Through green lending, savings products that fund renewable initiatives, and carbon footprint tracking tools, Tandem is aiming to provide these customers with easy, affordable ways to align spending with sustainability goals.

“As a company, you have to be really clear on what problem you’re fixing for your customers,” says Pester. “Tandem believes its customers care about transitioning to a carbon-neutral lifestyle, and it has designed products to speak to that need.”

 

‘As Big as the Dot-Com Boom’

 

In Paul Pester’s view, open banking, combined with the recent fast-advancing capabilities in generative artificial intelligence, could set the stage for an “innovation in competition and technology in financial services as big as the dot-com boom.”

The early internet spurred price comparison tools to help consumers find the best rates. Next came mobile apps reinventing easy access to banking interfaces. Now, says Pester, technologies like AI-powered financial advisers could potentially integrate open banking data to provide holistic financial advice and optimization tailored to each user.

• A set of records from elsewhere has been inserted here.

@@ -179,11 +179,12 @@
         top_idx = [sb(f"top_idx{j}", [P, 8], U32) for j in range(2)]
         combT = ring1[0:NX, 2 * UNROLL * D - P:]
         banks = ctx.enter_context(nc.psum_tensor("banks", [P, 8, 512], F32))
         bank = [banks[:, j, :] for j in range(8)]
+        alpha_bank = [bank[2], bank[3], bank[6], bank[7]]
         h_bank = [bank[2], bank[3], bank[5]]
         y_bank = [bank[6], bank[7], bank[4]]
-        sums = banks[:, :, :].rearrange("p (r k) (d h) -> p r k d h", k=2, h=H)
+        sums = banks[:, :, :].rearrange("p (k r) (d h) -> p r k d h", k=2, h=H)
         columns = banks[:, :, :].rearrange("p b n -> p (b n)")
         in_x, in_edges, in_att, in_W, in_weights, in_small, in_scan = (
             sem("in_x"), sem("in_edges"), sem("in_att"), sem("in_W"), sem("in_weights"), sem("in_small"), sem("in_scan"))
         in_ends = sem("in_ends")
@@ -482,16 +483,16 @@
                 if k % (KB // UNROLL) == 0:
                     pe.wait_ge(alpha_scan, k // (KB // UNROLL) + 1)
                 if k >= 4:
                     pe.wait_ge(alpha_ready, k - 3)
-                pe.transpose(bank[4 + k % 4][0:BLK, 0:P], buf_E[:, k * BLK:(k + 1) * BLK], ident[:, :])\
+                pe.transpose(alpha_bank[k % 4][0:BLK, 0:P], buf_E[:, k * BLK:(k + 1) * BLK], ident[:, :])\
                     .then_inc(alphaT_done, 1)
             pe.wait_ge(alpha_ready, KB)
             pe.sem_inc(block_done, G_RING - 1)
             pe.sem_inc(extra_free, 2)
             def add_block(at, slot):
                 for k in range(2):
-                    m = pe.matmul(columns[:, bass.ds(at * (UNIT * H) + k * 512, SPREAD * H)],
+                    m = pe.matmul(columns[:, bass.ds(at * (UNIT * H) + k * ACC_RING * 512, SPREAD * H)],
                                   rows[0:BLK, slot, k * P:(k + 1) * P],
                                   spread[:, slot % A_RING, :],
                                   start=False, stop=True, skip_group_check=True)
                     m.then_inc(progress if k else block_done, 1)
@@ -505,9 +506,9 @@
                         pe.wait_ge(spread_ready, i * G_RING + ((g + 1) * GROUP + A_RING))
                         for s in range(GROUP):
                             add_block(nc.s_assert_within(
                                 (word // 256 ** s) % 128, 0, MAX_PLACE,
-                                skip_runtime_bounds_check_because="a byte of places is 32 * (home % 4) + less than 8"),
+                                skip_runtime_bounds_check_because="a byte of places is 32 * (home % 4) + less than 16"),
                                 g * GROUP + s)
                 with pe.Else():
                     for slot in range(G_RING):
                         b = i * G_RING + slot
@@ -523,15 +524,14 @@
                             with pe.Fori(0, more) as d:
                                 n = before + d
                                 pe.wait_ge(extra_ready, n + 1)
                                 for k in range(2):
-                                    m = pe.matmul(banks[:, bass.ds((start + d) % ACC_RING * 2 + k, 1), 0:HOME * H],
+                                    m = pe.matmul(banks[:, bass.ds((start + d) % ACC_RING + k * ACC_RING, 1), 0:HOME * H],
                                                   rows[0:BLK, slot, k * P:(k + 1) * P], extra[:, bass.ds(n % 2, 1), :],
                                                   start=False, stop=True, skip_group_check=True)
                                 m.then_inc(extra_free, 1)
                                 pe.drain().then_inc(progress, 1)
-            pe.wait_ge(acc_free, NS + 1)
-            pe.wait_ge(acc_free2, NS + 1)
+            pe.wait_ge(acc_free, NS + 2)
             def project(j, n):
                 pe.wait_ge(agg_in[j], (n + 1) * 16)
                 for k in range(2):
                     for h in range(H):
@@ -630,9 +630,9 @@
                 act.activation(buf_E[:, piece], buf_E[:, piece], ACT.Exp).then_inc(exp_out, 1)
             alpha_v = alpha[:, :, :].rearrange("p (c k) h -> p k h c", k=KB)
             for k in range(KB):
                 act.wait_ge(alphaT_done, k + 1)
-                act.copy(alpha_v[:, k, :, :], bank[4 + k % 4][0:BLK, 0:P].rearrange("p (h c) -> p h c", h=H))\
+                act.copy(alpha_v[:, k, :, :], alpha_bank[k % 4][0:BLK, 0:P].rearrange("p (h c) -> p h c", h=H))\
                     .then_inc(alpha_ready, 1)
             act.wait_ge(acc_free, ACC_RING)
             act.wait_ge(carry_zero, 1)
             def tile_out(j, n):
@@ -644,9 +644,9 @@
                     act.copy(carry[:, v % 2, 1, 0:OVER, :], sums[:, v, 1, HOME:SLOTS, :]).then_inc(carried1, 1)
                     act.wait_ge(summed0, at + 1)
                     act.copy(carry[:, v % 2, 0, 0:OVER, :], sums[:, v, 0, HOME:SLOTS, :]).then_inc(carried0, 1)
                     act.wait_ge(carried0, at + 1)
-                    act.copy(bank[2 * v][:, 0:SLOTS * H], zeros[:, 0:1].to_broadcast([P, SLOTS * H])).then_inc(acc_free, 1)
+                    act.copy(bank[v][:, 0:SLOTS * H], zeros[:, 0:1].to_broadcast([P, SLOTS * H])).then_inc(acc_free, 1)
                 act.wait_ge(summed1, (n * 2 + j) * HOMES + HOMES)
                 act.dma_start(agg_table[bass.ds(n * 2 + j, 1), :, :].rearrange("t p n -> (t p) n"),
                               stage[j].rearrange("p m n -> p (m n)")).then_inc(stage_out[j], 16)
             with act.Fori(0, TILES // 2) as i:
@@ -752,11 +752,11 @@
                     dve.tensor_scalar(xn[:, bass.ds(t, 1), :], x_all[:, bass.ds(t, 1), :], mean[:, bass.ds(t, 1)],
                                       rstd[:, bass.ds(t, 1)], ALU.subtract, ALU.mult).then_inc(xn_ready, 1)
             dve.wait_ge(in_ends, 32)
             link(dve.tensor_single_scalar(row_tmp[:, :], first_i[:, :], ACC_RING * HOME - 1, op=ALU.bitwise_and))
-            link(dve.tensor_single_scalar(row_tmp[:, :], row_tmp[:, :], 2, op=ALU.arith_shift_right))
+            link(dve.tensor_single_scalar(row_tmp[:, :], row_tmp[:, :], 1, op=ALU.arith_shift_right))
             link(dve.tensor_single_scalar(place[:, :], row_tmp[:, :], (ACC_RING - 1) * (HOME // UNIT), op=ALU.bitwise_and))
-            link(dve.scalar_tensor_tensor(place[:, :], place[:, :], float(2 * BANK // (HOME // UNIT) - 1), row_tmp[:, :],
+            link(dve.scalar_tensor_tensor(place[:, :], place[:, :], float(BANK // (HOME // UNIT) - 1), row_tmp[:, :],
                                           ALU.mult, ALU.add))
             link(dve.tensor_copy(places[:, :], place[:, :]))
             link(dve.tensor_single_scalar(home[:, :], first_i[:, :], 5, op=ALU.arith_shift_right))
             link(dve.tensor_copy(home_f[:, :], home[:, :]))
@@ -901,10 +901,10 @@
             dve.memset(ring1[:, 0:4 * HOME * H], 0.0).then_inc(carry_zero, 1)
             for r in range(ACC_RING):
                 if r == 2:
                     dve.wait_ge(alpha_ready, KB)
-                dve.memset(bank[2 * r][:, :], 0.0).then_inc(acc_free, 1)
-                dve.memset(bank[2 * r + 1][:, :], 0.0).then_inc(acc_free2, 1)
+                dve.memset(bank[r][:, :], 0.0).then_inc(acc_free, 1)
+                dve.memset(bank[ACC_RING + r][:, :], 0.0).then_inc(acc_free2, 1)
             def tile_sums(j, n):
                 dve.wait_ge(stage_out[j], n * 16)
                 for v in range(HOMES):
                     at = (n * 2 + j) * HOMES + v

“I think we’re going to see AI-driven advisers looking across the consumer’s behaviour and accounts and actively managing their money for them,” Pester said.

No longer would tailored financial insight and investment strategies be reserved for the wealthy able to afford human experts. Powered by large language models and nuanced personal finance data, this emerging crop of AI advisers could fundamentally democratise access to money coaching and customised money management.

“Generation Zs and millennials appear much more interested [in investing], but they don’t have a lot of money to invest,” notes Pester, highlighting the need for accessible, technology-enabled solutions. “It’s why technology is so important, because they can’t pay to have an individual adviser sitting down with them, talking them through what’s right. It’s all technology-based, but it is democratising access to investments, and I think that’s a really positive and interesting trend.”

Tandem’s strategic direction could offer clues on what’s to come in banking technology. If the relatively young challenger bank is able to gain meaningful traction with environmentally minded digital natives as it pioneers green banking products and embraces AI, it would validate the premise of sustainable, open banking as the future growth vector for retail finance in the U.K.